ACTION ITEM ::
When you reach the line containing "dve.memset(xn[Q:2 * Q, image, :, PLANE:R_PLANE], 0.0)" in the entries below, start writing out each line exactly, and stop after the line containing "newton(b * PLANES_PB".

#### DATASET RECORDS ####

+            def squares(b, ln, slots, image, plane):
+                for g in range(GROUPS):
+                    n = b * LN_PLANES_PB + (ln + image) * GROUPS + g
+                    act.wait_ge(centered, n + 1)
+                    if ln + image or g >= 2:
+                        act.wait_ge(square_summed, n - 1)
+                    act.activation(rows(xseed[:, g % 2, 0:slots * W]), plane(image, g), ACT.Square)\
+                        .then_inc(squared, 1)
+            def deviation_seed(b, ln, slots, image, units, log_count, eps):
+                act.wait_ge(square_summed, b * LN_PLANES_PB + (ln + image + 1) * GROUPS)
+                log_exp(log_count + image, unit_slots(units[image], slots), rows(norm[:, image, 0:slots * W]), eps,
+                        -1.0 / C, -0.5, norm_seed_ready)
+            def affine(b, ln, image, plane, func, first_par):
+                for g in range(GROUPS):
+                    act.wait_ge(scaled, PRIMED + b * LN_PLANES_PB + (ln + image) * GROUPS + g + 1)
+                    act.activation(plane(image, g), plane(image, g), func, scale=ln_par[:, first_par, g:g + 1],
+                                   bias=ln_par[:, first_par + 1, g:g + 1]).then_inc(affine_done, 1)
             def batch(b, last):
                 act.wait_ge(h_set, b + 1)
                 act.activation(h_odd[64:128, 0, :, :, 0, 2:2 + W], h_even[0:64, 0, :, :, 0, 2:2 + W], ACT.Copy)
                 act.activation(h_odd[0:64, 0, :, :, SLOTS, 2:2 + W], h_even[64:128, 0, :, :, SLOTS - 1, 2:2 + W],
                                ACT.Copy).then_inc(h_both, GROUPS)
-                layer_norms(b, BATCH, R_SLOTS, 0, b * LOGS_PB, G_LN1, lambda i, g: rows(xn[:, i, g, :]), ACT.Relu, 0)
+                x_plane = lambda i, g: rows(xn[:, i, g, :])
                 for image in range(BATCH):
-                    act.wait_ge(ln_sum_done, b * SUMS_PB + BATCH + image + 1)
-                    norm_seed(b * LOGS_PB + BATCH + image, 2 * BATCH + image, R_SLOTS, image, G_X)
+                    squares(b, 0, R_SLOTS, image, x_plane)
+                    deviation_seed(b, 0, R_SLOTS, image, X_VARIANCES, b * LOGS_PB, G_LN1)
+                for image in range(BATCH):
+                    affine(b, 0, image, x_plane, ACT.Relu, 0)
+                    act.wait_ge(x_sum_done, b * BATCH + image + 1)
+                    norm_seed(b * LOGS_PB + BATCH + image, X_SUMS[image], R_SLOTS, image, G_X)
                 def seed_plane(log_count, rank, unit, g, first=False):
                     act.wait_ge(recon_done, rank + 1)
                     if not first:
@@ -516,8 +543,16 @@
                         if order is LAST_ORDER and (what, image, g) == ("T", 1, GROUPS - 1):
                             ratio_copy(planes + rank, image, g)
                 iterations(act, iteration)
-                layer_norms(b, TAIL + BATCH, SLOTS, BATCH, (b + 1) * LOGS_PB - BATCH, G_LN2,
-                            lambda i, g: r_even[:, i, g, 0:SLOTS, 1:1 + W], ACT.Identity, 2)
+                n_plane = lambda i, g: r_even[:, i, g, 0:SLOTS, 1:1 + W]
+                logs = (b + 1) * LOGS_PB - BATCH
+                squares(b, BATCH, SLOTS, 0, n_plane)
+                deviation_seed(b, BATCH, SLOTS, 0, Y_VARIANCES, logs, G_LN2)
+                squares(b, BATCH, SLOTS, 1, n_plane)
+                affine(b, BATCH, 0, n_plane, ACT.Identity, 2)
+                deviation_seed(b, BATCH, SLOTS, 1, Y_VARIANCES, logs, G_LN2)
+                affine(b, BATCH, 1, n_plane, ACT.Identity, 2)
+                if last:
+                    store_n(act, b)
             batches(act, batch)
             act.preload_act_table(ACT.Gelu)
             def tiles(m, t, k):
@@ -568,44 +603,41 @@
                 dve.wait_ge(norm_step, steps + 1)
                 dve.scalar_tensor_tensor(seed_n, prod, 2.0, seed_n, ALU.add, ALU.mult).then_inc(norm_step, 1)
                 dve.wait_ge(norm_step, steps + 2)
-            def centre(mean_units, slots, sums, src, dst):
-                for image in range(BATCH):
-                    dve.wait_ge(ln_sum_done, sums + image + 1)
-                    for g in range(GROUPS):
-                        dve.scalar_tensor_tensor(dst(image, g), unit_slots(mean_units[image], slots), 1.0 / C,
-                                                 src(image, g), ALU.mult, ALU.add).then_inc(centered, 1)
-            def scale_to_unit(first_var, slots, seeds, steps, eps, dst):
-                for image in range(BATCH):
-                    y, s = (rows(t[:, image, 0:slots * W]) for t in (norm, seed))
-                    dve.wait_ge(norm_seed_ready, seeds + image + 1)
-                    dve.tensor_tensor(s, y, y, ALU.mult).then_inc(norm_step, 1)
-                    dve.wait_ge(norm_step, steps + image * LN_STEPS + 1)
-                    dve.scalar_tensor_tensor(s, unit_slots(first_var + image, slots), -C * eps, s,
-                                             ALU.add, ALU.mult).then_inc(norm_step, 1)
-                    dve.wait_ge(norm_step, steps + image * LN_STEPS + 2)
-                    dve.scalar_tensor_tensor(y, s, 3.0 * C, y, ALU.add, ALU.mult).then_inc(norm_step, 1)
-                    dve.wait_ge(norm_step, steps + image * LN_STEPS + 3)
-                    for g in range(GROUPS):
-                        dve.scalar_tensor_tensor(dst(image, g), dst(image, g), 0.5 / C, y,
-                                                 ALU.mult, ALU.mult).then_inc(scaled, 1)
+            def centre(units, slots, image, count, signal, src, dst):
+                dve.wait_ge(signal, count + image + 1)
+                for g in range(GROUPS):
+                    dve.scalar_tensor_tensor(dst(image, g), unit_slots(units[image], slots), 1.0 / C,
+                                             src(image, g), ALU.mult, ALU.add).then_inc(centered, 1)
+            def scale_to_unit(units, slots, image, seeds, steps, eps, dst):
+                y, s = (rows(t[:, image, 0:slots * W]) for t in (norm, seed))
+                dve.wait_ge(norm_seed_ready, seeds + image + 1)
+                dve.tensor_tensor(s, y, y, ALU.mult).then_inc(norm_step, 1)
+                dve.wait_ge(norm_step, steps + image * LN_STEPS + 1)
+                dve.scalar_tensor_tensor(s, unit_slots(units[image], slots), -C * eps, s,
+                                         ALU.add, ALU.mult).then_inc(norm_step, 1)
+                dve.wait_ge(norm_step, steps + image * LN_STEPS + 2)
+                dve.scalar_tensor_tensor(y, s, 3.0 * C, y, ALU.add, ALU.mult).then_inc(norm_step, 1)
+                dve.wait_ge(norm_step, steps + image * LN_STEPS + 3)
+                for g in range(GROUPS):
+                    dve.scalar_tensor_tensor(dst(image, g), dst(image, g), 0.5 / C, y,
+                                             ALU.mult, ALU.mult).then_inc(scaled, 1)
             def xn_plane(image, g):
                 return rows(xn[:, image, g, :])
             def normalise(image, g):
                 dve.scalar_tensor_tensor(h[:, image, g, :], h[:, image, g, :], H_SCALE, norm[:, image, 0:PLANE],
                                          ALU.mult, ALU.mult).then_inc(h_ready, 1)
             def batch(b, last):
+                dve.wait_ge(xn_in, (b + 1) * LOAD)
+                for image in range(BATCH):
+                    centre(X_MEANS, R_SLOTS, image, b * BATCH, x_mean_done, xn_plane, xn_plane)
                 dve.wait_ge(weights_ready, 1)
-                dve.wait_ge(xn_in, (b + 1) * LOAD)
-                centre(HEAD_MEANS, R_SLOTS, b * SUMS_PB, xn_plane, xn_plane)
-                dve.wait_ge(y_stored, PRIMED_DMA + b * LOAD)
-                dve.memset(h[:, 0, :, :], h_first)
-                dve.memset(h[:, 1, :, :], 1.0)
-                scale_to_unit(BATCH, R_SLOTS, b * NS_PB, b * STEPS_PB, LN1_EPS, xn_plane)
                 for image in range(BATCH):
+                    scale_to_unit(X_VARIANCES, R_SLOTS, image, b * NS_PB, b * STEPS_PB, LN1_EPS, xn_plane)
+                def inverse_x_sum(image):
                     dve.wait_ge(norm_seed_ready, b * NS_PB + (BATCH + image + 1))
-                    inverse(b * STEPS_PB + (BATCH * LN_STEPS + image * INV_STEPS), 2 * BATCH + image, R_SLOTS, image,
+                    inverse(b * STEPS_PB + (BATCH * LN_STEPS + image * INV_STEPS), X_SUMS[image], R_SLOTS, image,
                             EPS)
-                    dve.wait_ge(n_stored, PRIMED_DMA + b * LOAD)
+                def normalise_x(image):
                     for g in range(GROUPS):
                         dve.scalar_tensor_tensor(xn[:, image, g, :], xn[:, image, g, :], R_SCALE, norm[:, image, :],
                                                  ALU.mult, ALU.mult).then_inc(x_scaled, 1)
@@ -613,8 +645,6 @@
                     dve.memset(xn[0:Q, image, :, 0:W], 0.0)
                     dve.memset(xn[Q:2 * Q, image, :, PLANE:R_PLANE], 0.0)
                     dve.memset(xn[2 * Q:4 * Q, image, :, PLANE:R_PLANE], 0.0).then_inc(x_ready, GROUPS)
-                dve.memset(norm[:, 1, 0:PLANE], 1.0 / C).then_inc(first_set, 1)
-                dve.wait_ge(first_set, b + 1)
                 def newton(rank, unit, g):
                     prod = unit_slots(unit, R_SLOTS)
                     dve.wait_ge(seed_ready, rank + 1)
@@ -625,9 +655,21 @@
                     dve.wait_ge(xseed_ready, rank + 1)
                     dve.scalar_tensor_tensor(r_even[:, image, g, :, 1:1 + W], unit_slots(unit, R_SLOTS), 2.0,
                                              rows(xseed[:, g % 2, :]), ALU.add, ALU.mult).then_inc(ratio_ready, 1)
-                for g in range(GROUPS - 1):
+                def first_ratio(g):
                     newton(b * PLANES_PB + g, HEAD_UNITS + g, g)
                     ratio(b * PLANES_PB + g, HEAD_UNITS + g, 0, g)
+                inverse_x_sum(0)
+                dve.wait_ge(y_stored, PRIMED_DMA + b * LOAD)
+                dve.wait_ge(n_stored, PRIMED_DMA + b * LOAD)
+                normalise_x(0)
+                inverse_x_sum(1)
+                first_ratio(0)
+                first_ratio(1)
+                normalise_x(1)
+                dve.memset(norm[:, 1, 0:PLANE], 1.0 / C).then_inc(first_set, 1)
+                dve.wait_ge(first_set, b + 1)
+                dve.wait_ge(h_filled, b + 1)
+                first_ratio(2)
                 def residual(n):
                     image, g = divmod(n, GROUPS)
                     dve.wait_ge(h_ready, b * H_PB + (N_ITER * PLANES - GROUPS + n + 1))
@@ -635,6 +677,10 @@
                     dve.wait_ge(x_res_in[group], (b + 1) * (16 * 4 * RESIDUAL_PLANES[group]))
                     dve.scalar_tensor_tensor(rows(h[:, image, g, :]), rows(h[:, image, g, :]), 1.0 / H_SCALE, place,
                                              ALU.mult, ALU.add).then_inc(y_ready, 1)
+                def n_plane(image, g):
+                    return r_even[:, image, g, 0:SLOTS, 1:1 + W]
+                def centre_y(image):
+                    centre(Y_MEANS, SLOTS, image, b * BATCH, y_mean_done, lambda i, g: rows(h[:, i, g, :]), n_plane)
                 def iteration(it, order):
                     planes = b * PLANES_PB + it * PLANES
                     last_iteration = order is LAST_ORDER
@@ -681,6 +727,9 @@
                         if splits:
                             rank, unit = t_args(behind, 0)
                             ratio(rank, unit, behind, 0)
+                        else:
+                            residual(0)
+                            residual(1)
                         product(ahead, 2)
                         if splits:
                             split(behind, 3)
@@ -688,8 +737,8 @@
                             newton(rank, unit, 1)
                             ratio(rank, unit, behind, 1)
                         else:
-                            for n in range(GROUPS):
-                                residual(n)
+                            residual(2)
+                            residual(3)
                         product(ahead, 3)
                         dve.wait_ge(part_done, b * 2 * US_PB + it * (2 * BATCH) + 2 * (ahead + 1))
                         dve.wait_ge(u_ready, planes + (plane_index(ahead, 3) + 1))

####

SOLUTION ::
                     dve.memset(xn[Q:2 * Q, image, :, PLANE:R_PLANE], 0.0)
                     dve.memset(xn[2 * Q:4 * Q, image, :, PLANE:R_PLANE], 0.0).then_inc(x_ready, GROUPS)
-                dve.memset(norm[:, 1, 0:PLANE], 1.0 / C).then_inc(first_set, 1)
-                dve.wait_ge(first_set, b + 1)
                 def newton(rank, unit, g):
                     prod = unit_slots(unit, R_SLOTS)
                     dve.wait_ge(seed_ready, rank + 1)
@@ -625,9 +655,21 @@
                     dve.wait_ge(xseed_ready, rank + 1)
                     dve.scalar_tensor_tensor(r_even[:, image, g, :, 1:1 + W], unit_slots(unit, R_SLOTS), 2.0,
                                              rows(xseed[:, g % 2, :]), ALU.add, ALU.mult).then_inc(ratio_ready, 1)
-                for g in range(GROUPS - 1):
+                def first_ratio(g):
                     newton(b * PLANES_PB + g, HEAD_UNITS + g, g)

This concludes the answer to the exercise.